Prenatal Genetic Testing for Beckwith‐Wiedemann Syndrome: Considerations, Challenges and Observations (A Real‐World Study)
Melissa Connolly, Louise McClelland, Pierpaola Tannorella, Tanja Richter, Ester Mainini, Andreas Dufke, Annette Lischka, Matthias Begemann, Katja Eggermann, Thomas Eggermann, Silvia RussoABSTRACT
Objective
Prenatal genetic testing for imprinting disorders is rarely requested with the exception of Beckwith‐Wiedemann syndrome (BWS) which is associated with specific ultrasound findings (e.g., placental mesenchymal dysplasia, omphalocele). However, genetic testing for BWS is challenging as aberrant DNA methylation has to be addressed which often occur as mosaicism. As a growing number of requests for prenatal BWS testing is observed, data from genetic prenatal BWS testing was compiled to delineate its suitability as well as limitations.
Method
Three European laboratories compiled the experiences from 646 prenatal samples.

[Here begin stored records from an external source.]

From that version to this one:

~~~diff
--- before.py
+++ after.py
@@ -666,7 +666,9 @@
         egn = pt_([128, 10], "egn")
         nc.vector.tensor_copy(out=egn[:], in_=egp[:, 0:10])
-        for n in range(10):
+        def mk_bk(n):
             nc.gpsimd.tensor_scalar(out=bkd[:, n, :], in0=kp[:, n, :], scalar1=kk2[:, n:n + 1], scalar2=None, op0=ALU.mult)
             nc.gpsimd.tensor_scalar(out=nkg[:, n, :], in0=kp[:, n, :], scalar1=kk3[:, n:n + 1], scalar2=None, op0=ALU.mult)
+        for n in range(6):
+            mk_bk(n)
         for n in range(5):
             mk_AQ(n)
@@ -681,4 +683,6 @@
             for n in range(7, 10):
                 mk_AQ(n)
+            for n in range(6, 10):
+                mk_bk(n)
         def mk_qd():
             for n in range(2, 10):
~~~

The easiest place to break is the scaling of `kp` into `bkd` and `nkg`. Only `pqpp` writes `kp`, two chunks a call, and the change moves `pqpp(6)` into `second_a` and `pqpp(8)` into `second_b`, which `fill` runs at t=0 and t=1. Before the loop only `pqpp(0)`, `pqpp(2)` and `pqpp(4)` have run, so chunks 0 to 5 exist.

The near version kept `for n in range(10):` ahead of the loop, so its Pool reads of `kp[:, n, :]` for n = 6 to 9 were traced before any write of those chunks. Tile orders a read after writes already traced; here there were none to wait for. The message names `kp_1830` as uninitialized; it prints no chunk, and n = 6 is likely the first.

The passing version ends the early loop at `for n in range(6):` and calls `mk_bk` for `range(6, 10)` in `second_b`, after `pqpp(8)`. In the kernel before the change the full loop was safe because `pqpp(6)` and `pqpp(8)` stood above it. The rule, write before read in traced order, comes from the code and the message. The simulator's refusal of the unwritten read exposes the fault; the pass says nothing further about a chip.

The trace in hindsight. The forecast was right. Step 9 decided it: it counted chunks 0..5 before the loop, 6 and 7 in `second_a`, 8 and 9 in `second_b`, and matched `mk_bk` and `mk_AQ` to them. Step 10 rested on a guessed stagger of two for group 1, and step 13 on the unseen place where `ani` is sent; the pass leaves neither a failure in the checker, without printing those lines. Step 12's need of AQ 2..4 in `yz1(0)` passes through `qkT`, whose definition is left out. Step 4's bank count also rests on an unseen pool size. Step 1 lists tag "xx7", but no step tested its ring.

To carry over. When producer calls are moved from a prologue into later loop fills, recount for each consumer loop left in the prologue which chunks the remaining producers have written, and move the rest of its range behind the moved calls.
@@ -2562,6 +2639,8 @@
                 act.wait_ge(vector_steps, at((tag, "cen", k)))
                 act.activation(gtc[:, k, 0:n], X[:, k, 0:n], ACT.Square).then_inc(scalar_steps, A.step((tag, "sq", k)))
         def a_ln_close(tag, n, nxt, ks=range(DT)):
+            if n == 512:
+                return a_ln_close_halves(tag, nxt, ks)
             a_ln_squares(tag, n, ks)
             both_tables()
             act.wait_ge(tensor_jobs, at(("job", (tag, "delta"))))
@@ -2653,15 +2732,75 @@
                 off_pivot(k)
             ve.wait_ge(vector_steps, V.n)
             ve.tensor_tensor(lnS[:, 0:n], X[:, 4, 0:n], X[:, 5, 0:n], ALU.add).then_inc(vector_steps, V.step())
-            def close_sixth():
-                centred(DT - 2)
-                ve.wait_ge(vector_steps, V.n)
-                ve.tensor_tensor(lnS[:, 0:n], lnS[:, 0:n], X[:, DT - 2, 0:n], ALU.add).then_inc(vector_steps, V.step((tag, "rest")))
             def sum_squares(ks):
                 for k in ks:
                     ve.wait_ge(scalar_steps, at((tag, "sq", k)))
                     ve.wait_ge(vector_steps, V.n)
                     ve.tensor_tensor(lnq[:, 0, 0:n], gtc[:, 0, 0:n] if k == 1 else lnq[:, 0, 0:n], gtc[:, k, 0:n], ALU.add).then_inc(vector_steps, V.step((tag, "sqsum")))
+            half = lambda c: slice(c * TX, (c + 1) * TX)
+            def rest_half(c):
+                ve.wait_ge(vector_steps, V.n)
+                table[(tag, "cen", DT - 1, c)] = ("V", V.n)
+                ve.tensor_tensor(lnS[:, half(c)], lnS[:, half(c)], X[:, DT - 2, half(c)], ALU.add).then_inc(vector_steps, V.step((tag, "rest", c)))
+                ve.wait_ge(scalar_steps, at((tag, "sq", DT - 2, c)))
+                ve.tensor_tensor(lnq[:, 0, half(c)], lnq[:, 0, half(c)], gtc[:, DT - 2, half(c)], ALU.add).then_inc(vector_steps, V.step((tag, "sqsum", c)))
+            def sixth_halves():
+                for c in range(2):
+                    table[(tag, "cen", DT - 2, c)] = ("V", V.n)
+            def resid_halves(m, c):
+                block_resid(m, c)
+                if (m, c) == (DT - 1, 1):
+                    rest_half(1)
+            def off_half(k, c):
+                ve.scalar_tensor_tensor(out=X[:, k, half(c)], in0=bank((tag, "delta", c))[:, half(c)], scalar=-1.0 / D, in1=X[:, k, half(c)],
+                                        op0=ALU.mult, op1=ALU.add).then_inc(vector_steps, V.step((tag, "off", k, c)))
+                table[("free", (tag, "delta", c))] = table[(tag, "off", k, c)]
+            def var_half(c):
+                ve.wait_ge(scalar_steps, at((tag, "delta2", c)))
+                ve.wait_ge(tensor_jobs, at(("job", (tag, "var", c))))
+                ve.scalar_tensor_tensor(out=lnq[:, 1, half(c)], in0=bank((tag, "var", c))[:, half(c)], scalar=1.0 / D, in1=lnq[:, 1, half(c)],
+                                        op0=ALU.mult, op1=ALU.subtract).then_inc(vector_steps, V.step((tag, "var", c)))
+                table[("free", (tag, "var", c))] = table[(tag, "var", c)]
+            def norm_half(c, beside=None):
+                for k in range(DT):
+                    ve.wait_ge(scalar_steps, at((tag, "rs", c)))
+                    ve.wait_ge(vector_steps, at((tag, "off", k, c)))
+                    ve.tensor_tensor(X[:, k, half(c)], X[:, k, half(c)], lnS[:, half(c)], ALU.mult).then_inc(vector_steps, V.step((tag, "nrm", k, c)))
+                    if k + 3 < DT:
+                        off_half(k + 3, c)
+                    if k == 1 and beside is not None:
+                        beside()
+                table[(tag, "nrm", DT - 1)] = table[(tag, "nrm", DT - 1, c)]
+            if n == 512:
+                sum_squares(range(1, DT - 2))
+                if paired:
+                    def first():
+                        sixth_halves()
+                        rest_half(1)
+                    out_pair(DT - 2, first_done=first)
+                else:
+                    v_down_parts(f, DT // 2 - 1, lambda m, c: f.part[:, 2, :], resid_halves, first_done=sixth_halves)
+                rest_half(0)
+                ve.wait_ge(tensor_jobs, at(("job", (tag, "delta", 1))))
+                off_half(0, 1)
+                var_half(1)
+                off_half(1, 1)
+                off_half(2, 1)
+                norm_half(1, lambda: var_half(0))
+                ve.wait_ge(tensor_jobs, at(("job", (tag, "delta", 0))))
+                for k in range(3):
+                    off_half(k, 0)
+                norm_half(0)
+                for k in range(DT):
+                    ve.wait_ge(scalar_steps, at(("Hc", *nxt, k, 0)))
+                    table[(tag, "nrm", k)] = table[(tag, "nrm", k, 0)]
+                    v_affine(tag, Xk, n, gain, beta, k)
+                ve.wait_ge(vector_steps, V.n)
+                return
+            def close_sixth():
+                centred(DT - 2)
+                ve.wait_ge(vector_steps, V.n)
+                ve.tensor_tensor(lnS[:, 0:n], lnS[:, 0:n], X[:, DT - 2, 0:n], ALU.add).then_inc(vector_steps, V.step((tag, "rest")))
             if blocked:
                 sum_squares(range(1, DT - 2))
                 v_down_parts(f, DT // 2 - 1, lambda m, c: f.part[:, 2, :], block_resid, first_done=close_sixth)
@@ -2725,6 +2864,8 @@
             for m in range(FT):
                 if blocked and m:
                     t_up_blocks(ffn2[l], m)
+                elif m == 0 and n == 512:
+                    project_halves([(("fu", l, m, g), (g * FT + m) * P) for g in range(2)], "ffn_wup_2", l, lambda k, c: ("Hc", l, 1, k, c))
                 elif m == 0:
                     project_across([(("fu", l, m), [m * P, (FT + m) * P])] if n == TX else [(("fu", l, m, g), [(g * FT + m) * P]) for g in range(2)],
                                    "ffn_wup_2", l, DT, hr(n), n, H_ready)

The samples were analysed by methylation‐specific assays targeting the imprinting centres in 11p15.5, in a sub‐cohort CDKN1C was sequenced.
Results
The overall detection rate for BWS specific molecular disturbances was 9.75%, and the spectrum of alterations reflected that from postnatal BWS cohorts. The rate of failing samples was in total 4.3%, nearly all failures were observed in native samples.
Conclusion
Prenatal testing for BWS should be considered in pregnancies with ultrasound findings or family history suggestive for BWS. In the majority of tests, evaluable results can be achieved, though mosaicism can never be excluded and therefore false‐negative results are possible.